# ACTION ITEM
Using the listing that follows, return every line with the word "numbering".

"""

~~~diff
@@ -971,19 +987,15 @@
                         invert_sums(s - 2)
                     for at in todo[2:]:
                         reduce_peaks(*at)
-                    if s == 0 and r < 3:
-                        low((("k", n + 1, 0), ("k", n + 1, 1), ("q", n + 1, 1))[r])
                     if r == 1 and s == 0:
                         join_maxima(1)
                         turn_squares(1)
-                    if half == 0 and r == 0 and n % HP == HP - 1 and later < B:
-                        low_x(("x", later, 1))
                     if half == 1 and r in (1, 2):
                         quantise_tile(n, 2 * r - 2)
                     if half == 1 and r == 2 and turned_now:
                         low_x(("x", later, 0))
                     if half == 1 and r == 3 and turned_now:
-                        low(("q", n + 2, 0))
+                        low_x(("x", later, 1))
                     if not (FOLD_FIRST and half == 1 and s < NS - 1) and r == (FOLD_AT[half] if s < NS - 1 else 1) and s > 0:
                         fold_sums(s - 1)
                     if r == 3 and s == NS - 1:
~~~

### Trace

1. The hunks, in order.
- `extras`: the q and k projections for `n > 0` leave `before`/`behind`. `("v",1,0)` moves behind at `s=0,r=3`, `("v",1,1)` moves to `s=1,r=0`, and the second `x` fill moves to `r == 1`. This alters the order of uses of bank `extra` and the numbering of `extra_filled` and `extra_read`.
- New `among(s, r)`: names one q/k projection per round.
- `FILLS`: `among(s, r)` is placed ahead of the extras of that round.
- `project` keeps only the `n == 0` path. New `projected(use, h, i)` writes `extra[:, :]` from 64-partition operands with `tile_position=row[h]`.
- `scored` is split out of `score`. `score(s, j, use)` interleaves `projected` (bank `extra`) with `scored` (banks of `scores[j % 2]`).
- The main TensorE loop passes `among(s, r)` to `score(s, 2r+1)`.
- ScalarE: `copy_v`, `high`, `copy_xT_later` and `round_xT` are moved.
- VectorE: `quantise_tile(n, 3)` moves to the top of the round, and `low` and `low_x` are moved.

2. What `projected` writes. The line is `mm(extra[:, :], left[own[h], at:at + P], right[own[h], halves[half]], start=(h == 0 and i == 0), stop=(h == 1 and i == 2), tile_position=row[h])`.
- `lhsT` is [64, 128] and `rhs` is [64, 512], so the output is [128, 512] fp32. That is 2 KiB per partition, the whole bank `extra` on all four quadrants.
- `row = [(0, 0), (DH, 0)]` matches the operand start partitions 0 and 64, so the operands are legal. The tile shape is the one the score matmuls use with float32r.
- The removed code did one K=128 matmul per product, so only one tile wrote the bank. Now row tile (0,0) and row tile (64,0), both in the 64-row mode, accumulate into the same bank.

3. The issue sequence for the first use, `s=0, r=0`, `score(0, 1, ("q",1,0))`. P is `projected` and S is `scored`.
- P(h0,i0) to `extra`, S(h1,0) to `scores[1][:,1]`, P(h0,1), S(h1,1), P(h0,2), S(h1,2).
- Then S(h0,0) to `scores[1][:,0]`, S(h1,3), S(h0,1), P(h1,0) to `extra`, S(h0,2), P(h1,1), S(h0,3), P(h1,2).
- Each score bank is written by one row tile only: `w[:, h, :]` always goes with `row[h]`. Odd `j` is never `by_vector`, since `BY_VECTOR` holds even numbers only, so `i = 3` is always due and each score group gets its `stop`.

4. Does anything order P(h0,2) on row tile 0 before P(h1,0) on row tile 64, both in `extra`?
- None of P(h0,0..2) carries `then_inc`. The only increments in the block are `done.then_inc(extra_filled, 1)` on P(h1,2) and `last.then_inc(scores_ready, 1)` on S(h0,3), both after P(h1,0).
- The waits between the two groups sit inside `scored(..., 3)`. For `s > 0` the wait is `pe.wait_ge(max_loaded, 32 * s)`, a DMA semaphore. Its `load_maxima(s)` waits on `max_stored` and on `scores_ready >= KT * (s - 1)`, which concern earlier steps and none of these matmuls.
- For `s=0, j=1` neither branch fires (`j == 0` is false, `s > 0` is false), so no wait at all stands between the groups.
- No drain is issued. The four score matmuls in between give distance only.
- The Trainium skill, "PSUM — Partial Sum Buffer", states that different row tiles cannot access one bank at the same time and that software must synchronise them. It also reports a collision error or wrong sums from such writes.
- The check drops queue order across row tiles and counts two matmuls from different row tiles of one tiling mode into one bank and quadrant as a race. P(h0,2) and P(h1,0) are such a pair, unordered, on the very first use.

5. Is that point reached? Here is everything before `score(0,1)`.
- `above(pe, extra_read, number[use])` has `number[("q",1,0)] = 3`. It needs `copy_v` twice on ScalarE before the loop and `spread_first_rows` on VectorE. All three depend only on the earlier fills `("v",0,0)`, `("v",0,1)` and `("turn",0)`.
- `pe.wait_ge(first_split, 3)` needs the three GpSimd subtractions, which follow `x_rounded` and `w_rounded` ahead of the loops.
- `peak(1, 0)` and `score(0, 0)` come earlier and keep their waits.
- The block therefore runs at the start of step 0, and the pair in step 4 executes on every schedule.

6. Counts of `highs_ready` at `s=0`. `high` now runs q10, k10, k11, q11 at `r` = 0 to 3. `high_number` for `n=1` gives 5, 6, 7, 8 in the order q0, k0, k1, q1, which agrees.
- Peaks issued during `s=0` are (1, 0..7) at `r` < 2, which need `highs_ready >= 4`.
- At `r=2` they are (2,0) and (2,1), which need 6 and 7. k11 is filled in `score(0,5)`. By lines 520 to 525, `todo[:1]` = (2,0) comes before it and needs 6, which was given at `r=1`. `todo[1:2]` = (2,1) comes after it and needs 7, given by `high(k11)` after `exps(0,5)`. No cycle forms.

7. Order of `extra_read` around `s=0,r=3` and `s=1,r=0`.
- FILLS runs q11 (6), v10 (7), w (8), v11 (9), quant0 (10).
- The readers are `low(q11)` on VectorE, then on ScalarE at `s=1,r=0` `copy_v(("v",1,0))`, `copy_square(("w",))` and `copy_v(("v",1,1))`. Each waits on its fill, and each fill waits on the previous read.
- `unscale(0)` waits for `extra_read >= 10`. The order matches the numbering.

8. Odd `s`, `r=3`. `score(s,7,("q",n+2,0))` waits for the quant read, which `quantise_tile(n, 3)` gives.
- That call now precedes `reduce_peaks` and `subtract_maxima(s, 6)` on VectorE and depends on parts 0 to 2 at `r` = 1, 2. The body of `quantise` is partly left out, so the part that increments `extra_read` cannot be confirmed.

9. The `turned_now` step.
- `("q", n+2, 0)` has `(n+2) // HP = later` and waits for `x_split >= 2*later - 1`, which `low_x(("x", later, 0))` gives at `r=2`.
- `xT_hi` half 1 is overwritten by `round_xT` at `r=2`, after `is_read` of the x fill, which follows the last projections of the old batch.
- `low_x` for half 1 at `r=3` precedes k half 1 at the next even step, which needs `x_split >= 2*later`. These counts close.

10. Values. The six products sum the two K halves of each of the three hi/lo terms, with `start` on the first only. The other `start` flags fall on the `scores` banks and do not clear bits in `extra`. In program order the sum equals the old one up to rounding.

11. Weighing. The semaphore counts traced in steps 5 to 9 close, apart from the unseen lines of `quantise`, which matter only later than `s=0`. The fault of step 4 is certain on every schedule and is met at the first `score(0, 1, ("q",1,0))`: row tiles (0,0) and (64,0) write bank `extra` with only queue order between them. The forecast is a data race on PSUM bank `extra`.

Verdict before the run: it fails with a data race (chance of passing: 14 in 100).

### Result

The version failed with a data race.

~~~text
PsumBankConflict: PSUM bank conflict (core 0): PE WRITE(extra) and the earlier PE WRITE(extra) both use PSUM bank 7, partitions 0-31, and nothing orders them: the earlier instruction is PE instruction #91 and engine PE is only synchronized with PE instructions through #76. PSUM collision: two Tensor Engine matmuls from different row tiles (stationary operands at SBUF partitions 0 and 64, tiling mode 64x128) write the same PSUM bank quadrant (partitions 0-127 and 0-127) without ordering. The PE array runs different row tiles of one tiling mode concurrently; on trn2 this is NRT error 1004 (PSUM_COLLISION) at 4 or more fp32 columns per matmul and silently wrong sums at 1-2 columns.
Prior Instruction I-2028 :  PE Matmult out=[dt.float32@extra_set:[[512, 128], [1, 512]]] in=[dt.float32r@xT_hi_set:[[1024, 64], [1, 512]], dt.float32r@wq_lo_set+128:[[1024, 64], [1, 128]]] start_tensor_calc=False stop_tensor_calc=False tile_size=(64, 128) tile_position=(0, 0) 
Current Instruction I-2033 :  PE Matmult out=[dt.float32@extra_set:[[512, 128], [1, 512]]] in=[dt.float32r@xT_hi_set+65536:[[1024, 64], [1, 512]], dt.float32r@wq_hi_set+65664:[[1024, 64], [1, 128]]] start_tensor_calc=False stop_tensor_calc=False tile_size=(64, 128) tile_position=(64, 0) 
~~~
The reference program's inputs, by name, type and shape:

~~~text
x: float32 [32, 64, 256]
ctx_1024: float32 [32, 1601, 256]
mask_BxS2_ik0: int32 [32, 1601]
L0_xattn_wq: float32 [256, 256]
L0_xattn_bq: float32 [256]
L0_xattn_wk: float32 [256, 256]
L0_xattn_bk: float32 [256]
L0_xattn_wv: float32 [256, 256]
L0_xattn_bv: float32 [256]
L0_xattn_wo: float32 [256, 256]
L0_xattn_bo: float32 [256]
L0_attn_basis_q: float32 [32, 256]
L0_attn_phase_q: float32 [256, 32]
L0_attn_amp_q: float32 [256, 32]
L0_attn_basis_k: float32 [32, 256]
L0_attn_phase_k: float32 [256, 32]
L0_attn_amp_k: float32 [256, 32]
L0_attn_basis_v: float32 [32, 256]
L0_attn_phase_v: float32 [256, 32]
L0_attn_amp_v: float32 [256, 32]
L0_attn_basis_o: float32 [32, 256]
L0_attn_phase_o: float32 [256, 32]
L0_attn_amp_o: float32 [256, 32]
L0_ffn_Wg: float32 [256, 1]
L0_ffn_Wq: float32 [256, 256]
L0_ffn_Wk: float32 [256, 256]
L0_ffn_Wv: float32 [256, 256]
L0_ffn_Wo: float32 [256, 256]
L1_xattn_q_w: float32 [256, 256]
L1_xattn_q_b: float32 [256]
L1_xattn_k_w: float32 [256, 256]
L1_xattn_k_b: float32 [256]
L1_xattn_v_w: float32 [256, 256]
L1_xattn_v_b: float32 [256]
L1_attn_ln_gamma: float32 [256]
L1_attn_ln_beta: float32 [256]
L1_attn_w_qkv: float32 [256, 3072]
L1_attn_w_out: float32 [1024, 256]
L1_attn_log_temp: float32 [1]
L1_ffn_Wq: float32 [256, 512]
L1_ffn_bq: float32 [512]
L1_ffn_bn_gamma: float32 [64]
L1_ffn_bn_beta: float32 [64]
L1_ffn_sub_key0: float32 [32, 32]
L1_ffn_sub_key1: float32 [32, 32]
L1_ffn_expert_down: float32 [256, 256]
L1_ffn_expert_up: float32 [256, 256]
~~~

"""

# REPLY TO THE TASK
- `extras`: the q and k projections for `n > 0` leave `before`/`behind`. `("v",1,0)` moves behind at `s=0,r=3`, `("v",1,1)` moves to `s=1,r=0`, and the second `x` fill moves to `r == 1`. This alters the order of uses of bank `extra` and the numbering of `extra_filled` and `extra_read`.
- `unscale(0)` waits for `extra_read >= 10`. The order matches the numbering.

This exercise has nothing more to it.